Venous blood (3 mL) was collected in vials containing EDTA for DNA extraction and stored at −80 °C until extraction. DNA was extracted from whole blood using a Blood Genomic DNA Extraction Mini Kit (ALPHAGEN Biotech Ltd., Taiwan) according to the manufacturer’s instructions. Briefly, 200 μL of whole blood was incubated at 60°C with proteinase K and 200 μL BG Buffer for 15 min by vortexing the sample every 5 min. Ethanol (200 μL, 99.5%) was added, transferred to a BG mini-column, centrifuged, and the mini-column placed in a new collection tube. The column was washed once with 200 μL GW Buffer and then with 750 μL Wash Buffer. After drying, the DNA was eluted in 100 μL of preheated Elution Buffer by centrifugation of the BG mini-column at full speed. DNA was quantified using a NanoDrop 2000/2000c UV/VIS Spectrophotometer (ThermoScientific™). To assess the purity of DNA, the absorbance at 260 nm (A260) was divided by the absorbance at 280 nm (A280). An A260/A280 ratio of 1.7–2.0 was considered good-quality DNA devoid of proteins. Extracted DNA samples were stored at −20 °C until genotyping.

Genotyping

Genotyping was conducted for rs72552763 SNP at the Pharmacogenomics & Precision Medicine Laboratory of the Faculty of Pharmacy, University of Malaya, Kuala Lumpur, Malaysia. Genotyping of the deletion polymorphism on SLC22A1 (rs72552763) was performed using the TaqMan® Drug Metabolism Enzyme Genotyping Assay (Assay ID: C__34211613_10) from Applied Biosystems (Carlsbad, CA, USA) and ChamQ Geno-SNP Probe Master Mix (Vazyme Biotechnology, Singapore). The genotyping procedure was carried out through quantitative real-time PCR (qRT-PCR), following the manufacturer’s protocol.36 Briefly, 10 ng of genomic DNA was added to the reconstituted 2X TaqMan® Master Mix, 20X Assay Working Stock and Nuclease-free water to achieve a final reaction volume of 20 µL. The qRT-PCR was conducted using the StepOnePlus™ Real-Time PCR System, employing the standard ramp speed in the following PCR thermal condition of 45 cycles: 10 seconds for denaturation at 95 °C and 90 seconds for DNA extension and terminal signal detection at 60 °C. The allelic discrimination plots were analyzed to determine the genotypes and alleles of the polymorphism for each of the study subjects.

Statistical Analysis

Statistical analyses were performed using IBM Statistical Package for Social Sciences (SPSS) Version 26 for Windows (IBM Corp., Armonk, NY, USA). Categorical variables were reported as percentages. Kolmogorov–Smirnov and Shapiro–Wilk tests were performed to determine the normality of continuous variables, and all data were found to be not normally distributed. Continuous variables were presented as median and interquartile range (IQR) and mean ± standard deviation (SD). For continuous dependent variables, associations were assessed using the Independent-Samples Mann–Whitney U-test.

Univariate binary logistic regression model analysis was performed for categorical dependent variables, and independent variables (p < 0.2) were included in the multivariate logistic regression model analysis.

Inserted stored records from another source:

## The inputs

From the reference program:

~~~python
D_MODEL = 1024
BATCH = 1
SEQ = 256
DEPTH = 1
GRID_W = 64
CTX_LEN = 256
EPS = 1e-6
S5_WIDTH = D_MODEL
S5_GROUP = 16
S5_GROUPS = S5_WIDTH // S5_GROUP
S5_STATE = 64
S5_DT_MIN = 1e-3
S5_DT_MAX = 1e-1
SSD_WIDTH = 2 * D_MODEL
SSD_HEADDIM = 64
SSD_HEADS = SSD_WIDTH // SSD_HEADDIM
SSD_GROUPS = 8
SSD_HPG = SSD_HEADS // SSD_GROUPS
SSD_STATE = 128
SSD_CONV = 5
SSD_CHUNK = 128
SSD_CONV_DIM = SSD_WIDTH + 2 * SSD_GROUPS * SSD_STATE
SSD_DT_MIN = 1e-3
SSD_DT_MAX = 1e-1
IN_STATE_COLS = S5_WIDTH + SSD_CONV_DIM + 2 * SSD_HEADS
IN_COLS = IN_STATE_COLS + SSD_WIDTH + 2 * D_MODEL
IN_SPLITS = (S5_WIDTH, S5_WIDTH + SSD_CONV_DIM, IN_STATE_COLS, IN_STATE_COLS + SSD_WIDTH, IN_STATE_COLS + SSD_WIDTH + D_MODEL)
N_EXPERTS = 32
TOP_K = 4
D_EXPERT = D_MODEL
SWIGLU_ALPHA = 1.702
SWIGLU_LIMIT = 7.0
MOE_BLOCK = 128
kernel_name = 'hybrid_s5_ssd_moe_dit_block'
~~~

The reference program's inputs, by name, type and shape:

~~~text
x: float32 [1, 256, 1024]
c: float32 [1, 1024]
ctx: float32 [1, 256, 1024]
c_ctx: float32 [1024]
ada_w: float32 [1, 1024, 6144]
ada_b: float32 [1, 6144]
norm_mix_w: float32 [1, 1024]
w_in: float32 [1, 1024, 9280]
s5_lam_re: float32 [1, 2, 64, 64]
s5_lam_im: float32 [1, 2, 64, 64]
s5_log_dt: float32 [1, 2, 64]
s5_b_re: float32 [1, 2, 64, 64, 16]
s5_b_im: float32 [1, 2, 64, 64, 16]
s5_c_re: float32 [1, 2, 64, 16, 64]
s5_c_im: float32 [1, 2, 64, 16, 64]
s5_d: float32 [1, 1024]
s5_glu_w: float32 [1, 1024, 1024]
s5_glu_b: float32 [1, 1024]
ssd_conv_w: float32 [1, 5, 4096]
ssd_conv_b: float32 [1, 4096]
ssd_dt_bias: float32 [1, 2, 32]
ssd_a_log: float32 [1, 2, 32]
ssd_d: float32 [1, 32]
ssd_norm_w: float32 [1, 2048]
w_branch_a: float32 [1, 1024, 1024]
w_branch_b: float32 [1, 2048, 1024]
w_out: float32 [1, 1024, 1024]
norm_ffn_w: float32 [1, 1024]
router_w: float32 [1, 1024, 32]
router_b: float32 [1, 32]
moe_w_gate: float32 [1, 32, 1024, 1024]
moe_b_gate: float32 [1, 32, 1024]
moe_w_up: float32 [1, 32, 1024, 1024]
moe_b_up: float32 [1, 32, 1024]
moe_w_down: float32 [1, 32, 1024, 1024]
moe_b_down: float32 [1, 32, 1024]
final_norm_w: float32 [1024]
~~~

Univariate logistic regression model analysis results were expressed as crude odds ratios (COR) and multivariate logistic regression model analysis as adjusted odds ratios (AOR) at 95% confidence intervals. The Hosmer–Lemeshow goodness-of-fit test was used to assess the model fit (Hosmer–Lemeshow statistic ≥ 0.05). Backward elimination (likelihood ratio) was used as the variable-selection method. Furthermore, the associations between the alleles of rs72552763 SNP and metformin response and glycemic control were assessed using the chi-square test and 95% confidence intervals. Statistical significance was set at p < 0.05. The minor allele frequency (MAF) was calculated using Excel, and the Hardy–Weinberg equilibrium (HWE) test was performed using Gene-Calc software.37

To identify differences between genotypes with changes in biochemical measurements during follow-up, an absolute change value was generated (the absolute change is the difference between the biochemical values obtained at M2 and the values obtained at M1). Absolute reduction in HbA1c as indicator of metformin treatment response was obtained by subtracting M1 from M2, as M3 measurement was confounded by the use of new class of glucose lowering medication(s) in non-response group. Therefore, all the significant differences observed in this study between the absolute change in biochemical values and rs72552763 SNP were evaluated at 3 months of follow-up. The association between rs72552763 SNP and the number of patients reaching a treatment goal for their HbAlc <7.0% was also assessed.

Results

General Characteristics of the Study Cohort

In our study 127 participants were identified to be eligible for metformin response study cohort from the SPMMCH medical record throughout the study period: However, 41 participants were excluded due to different reasons (11 participants due to comorbidities that affect metformin plasma concentration (mainly thyroid disorders), 14 participants due to non-adherence to medication and/or non-adherence to diet, 2 participants because of smoking habit, 9 participants because of medications that interact with metformin (antidepressants, steroids, ARVs and anti-cancer agents) and 3 participants did not consent for blood withdrawal for the genotyping purpose). However, two study participants were lost to follow-up in the responder group, and data from 86 study participants were used in the final analysis.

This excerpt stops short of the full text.